5. **Per-service `VERIFY.md` backbone + free exploration** — each service role ships an
acceptance spec of critical journeys; Claude executes it and explores beyond it.
## VERIFY.md standard
Every service role ships a populated `roles/<service>/VERIFY.md`, copied from
`docs/testing/service-verify-template.md` — parallel to `SECURITY.md` from
`service-security-template.md`. A new role convention. It lists the service's critical
user journeys (what "working" means), what good looks like, and what is not
browser-verifiable (→ manual handoff). It also joins the pre-production gate in
`docs/security/service-checklist.md`.
## Test-user standard (TODO 2.3)
Test identities live only in the **staging** Authentik (never production): a dedicated
`test` group / naming prefix; ephemeral per-run credentials (staging is rebuildable, so
nothing persisted, none in `vault.yml`); reuse-or-create; teardown via staging rebuild
or explicit `test`-group cleanup.
## Reporting & manual handoff
`/verify-service` writes `docs/testing/reviews/YYYY-MM-DD-<service>.md` (+ `latest.md`),
mirroring `/review-repo` and `/capacity-review`: pass/fail per `VERIFY.md` journey,
observations, the test-user/env used, a verdict, and a structured **manual-test
checklist** for anything Claude can't do (physical device, paid/external flow,
subjective judgment) — the "instruct me on tests" output. Screenshots are saved to a
git-ignored working dir on `ubongo` (PNG bloat + secret-leak risk); the report links
them.
## Safety
- **Staging-only guard** — the skill refuses to run against production (exploratory
clicking is destructive); ADR-002-aligned hard stop.
- **Confined blast radius** — test users only in the staging `test` group; the run
sticks to the target service.
- **No secrets leaked** — the git-ignored screenshot dir is the safety boundary;
avoid capturing credential screens.
## Dependencies
- `ubongo` (ADR-015) — runs the browser. Designed, not built.
- `playwright` Claude Code plugin — enabled when this lands (`claude-code-setup.md`).
- Authentik (CAPABILITIES §2, planned) — central IdP for test users + SSO.
- A staging deploy of the service (ADR-008 Level 2) — staging is currently empty stubs.
- `make new-role` scaffolding `VERIFY.md` — deferred to when that scaffold is next touched.
## What was ruled out
| Option | Reason |
|---|---|
| Scripted Playwright regression suite | Operator wants exploratory judgment; scripts add maintenance burden.

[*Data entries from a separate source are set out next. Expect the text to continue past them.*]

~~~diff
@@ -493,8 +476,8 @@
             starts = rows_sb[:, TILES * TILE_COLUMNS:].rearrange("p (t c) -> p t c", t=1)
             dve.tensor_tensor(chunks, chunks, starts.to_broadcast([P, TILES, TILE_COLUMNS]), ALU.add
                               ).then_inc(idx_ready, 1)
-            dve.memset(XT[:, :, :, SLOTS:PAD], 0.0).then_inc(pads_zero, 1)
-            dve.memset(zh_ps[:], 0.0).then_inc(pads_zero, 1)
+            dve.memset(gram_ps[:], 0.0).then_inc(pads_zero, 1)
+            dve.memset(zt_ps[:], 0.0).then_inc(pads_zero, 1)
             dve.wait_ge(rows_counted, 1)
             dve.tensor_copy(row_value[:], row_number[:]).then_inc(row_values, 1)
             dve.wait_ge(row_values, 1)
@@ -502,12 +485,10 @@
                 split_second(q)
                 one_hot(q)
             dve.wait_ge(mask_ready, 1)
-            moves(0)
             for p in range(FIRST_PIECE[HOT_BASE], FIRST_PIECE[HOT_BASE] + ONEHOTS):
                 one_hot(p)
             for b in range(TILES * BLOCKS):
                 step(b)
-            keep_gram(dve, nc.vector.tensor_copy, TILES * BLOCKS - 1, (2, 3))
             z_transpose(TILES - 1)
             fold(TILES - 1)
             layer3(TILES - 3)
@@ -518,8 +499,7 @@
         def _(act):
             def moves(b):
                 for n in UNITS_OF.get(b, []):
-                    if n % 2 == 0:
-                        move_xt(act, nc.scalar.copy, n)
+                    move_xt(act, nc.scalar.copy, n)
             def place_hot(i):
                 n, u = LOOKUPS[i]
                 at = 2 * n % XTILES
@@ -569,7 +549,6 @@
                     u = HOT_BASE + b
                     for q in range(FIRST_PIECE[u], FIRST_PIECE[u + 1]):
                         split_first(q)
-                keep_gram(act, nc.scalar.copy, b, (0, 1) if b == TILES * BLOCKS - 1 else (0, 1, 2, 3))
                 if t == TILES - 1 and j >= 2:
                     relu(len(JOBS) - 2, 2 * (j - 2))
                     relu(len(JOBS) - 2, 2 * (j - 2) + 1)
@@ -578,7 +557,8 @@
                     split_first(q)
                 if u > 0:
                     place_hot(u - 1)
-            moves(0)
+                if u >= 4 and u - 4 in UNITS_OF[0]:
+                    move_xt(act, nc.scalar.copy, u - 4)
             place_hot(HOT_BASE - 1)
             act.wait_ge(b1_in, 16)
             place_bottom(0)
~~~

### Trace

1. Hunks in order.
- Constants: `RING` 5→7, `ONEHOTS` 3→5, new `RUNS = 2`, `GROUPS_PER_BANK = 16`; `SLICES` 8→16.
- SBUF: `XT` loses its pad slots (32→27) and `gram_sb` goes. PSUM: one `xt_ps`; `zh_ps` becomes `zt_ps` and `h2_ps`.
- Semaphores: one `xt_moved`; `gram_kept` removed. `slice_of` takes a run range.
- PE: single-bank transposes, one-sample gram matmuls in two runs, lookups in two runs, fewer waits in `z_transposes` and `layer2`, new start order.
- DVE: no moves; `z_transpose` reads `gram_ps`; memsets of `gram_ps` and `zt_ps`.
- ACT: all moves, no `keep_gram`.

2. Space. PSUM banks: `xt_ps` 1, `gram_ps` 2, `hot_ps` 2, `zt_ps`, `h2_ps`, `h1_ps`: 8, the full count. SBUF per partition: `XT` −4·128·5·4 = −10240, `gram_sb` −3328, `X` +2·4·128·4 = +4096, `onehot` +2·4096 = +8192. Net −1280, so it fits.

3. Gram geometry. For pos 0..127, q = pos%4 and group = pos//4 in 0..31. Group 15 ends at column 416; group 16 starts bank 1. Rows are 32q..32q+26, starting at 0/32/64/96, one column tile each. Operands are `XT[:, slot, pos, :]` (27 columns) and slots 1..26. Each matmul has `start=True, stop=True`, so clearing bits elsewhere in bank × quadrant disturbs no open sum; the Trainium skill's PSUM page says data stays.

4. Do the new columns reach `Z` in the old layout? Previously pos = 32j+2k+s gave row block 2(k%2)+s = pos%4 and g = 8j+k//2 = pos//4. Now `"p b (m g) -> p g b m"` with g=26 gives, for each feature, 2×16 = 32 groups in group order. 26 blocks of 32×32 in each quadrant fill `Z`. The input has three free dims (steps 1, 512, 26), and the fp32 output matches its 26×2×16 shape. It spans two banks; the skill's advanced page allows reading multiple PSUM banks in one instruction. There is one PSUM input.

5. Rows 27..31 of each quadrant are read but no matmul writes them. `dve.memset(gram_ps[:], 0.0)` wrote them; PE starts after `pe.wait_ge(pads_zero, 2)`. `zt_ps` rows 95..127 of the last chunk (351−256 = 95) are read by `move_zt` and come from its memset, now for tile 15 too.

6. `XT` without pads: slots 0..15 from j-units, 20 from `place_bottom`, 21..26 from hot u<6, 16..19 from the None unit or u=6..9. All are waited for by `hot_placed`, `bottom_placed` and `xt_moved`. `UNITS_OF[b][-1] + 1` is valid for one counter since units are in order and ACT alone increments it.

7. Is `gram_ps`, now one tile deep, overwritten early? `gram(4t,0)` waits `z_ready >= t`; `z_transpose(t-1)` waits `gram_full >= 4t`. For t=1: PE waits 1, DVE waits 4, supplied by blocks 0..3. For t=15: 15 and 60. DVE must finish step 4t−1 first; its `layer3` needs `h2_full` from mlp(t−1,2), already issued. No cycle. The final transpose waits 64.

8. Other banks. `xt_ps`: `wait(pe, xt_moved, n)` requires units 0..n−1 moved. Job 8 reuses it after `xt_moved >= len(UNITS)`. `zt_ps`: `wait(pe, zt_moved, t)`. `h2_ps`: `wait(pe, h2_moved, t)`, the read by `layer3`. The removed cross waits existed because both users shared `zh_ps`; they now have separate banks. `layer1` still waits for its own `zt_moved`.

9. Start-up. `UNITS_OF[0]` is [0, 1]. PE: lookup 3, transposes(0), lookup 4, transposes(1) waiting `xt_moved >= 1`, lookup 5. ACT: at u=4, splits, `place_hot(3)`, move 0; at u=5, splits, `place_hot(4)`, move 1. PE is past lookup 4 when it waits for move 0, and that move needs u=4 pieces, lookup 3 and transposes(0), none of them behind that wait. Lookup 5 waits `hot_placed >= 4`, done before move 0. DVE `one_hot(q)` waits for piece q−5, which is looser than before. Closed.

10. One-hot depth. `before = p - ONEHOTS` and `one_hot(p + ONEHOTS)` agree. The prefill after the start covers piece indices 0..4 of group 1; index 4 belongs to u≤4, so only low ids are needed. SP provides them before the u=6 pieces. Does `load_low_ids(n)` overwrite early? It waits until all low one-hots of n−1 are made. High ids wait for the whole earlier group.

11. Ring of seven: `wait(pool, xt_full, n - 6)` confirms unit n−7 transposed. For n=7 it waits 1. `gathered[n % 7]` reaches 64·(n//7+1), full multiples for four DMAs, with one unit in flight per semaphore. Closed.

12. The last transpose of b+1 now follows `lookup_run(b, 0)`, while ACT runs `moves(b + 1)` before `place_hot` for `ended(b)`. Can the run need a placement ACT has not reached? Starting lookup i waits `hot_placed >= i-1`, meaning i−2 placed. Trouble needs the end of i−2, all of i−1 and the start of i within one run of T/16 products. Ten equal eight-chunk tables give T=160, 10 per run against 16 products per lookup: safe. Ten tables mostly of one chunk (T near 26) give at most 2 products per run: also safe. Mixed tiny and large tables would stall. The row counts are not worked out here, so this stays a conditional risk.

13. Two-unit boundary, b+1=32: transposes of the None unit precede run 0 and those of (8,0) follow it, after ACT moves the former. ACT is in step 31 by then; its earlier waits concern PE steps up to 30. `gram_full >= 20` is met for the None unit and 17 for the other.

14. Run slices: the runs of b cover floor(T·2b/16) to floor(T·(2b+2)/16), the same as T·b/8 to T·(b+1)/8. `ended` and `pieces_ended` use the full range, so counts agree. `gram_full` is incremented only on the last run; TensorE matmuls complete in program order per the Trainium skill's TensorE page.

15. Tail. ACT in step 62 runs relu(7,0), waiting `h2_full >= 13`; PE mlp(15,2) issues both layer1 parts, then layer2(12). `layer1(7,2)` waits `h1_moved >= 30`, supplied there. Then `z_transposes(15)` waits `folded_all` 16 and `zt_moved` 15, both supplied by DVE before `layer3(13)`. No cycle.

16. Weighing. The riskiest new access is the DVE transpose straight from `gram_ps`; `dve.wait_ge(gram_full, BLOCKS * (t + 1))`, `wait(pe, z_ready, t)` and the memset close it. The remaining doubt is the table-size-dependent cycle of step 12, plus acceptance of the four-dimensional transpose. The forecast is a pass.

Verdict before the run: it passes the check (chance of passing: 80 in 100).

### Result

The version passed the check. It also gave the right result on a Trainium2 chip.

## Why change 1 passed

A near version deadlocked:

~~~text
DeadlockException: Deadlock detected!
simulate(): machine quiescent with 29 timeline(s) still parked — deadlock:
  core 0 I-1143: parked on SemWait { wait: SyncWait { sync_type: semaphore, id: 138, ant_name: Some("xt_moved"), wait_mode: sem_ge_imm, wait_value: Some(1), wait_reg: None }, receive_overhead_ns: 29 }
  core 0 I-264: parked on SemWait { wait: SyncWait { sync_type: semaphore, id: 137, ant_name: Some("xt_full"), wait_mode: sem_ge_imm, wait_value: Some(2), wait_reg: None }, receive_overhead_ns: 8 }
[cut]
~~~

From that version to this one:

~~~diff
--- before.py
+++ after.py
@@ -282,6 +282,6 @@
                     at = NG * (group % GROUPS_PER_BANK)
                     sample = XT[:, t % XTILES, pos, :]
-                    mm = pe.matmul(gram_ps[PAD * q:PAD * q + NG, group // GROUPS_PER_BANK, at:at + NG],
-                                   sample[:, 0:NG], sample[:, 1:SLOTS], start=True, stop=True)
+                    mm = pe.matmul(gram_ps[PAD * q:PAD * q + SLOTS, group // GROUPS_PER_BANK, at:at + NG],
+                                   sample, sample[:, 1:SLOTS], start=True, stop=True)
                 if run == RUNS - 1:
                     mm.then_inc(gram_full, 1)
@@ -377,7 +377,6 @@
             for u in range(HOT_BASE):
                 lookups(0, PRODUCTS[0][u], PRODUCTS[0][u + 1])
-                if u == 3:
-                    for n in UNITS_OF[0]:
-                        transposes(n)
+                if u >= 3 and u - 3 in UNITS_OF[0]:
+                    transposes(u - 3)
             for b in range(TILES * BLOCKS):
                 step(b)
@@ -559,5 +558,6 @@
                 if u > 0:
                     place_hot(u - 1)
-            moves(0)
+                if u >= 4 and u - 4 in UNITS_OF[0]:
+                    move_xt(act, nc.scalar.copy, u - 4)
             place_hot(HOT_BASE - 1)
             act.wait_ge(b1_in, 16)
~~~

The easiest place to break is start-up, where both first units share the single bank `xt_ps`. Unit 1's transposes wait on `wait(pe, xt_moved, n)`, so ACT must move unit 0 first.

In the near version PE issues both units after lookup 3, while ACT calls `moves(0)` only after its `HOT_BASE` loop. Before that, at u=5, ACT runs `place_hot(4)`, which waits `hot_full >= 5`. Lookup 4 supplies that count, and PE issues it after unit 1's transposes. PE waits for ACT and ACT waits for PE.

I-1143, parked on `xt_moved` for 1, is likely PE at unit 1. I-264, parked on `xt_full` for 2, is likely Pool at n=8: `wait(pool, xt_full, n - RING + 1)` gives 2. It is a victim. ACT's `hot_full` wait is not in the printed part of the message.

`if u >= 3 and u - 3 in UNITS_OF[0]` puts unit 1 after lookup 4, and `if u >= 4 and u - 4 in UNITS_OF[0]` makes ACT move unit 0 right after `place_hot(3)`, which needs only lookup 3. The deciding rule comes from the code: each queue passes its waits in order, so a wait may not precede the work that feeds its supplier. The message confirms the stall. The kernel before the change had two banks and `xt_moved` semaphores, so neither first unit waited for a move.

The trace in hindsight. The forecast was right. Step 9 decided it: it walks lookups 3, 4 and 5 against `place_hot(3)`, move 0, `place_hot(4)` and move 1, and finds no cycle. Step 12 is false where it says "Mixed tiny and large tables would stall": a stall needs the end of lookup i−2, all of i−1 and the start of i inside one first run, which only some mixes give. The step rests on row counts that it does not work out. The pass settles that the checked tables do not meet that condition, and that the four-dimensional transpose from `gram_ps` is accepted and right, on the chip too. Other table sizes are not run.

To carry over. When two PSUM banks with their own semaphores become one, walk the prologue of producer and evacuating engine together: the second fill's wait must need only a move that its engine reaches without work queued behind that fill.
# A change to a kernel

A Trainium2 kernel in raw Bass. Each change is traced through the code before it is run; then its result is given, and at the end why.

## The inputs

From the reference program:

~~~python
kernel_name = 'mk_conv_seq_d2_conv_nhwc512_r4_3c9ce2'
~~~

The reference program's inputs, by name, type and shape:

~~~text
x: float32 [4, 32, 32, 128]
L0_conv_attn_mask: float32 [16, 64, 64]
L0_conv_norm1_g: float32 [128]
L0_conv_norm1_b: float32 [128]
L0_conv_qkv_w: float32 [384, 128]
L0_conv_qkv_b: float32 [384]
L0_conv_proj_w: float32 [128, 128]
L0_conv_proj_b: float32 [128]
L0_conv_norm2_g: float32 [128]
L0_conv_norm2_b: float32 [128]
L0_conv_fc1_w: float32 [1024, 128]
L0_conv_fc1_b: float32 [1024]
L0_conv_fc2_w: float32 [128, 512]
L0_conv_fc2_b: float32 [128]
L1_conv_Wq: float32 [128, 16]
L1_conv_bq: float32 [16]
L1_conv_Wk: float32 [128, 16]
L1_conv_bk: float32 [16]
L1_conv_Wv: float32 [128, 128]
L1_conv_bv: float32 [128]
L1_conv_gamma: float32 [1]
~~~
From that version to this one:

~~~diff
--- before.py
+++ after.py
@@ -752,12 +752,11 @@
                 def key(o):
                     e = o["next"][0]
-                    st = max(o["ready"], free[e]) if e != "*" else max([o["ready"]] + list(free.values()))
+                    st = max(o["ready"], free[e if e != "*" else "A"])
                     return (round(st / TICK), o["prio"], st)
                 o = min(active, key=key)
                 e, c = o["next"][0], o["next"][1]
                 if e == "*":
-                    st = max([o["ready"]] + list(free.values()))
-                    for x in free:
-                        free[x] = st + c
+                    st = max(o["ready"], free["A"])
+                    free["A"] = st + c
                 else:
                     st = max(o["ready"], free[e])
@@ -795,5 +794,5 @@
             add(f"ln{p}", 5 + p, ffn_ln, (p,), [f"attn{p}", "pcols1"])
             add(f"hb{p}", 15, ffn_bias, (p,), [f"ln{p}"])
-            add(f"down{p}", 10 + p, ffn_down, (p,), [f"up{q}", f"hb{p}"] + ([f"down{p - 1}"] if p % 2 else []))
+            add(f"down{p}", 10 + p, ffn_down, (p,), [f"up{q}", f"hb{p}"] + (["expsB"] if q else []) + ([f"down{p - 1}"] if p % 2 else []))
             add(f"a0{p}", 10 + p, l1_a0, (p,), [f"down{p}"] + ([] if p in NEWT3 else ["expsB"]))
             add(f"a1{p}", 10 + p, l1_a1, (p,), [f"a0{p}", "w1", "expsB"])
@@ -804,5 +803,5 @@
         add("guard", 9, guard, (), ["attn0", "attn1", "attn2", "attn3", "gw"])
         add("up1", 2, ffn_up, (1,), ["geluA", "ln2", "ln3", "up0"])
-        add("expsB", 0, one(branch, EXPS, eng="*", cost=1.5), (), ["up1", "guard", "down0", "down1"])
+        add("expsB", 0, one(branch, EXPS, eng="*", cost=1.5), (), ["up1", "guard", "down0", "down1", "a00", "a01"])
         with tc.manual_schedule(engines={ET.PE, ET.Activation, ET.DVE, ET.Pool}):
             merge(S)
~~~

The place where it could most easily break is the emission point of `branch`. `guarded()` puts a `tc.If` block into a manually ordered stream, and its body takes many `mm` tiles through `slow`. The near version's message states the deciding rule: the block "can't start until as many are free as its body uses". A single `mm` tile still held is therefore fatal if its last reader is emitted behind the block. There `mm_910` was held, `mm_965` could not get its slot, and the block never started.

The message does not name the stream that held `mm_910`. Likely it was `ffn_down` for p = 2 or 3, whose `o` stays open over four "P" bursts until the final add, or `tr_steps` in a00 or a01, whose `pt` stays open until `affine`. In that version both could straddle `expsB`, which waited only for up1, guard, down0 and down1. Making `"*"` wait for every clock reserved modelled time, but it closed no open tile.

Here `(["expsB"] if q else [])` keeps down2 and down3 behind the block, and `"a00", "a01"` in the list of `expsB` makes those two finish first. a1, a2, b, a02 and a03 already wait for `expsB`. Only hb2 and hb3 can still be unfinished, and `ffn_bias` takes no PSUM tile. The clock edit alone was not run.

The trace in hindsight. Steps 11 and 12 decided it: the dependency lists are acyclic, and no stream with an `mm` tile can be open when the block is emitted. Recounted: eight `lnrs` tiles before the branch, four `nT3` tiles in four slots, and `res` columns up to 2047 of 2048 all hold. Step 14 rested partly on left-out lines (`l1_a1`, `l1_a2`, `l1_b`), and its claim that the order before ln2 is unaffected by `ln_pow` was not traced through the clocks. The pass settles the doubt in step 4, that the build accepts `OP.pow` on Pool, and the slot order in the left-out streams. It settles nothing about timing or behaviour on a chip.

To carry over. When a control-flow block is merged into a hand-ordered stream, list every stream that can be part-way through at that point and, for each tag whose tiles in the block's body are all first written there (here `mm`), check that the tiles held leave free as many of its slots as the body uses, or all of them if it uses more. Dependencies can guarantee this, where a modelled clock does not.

Could be a later layer, not this. |
| Scheduled headless smoke gate | Needs determinism the exploratory nature excludes; belongs to health checks / Uptime Kuma. |
| Verify against production | Exploratory clicking + test-user creation is destructive/polluting; staging sandbox instead. |
| Free-form, no per-service spec | Non-repeatable, can miss a critical flow; `VERIFY.md` gives a backbone. |
| Staging bypasses SSO / per-app users | Wouldn't exercise the real Caddy+Authentik path; central test users are faithful. |
| Commit screenshots to the repo | Repo bloat + secret-leak risk; git-ignored on `ubongo`. |
## Consequences
- The harness is confined to staging by a hard stop: it refuses to run against
production because exploratory clicking is destructive, the blast radius is bounded to
the target service, and test users live only in the staging `test` group (Safety).
- No secrets leak: the git-ignored screenshot dir is the safety boundary and credential
screens are avoided (Safety; Reporting & manual handoff).
- Test identities are ephemeral per-run credentials in the staging Authentik only —
never production, none persisted in `vault.yml` — created reuse-or-create and torn
down via staging rebuild or `test`-group cleanup (Test-user standard).
- Anything Claude cannot exercise (physical device, paid/external flow, subjective
judgment) is handed off via a structured manual-test checklist in the run report
(Reporting & manual handoff).
- Authoring is possible now (this ADR, the `VERIFY.md` template, the `/verify-service`
skill, conventions/checklist edits), but running is deferred on its dependencies:
`ubongo`, the `playwright` plugin, Authentik, a staging deploy, and `make new-role`
scaffolding `VERIFY.md` (Status; Dependencies).
## Related
ADR-008 (testing — expanded), ADR-015 (control host), ADR-002 (security),
ADR-004 (`VERIFY.md` parallels `SECURITY.md`), ADR-013/014 (heritage / knowledge sourcing).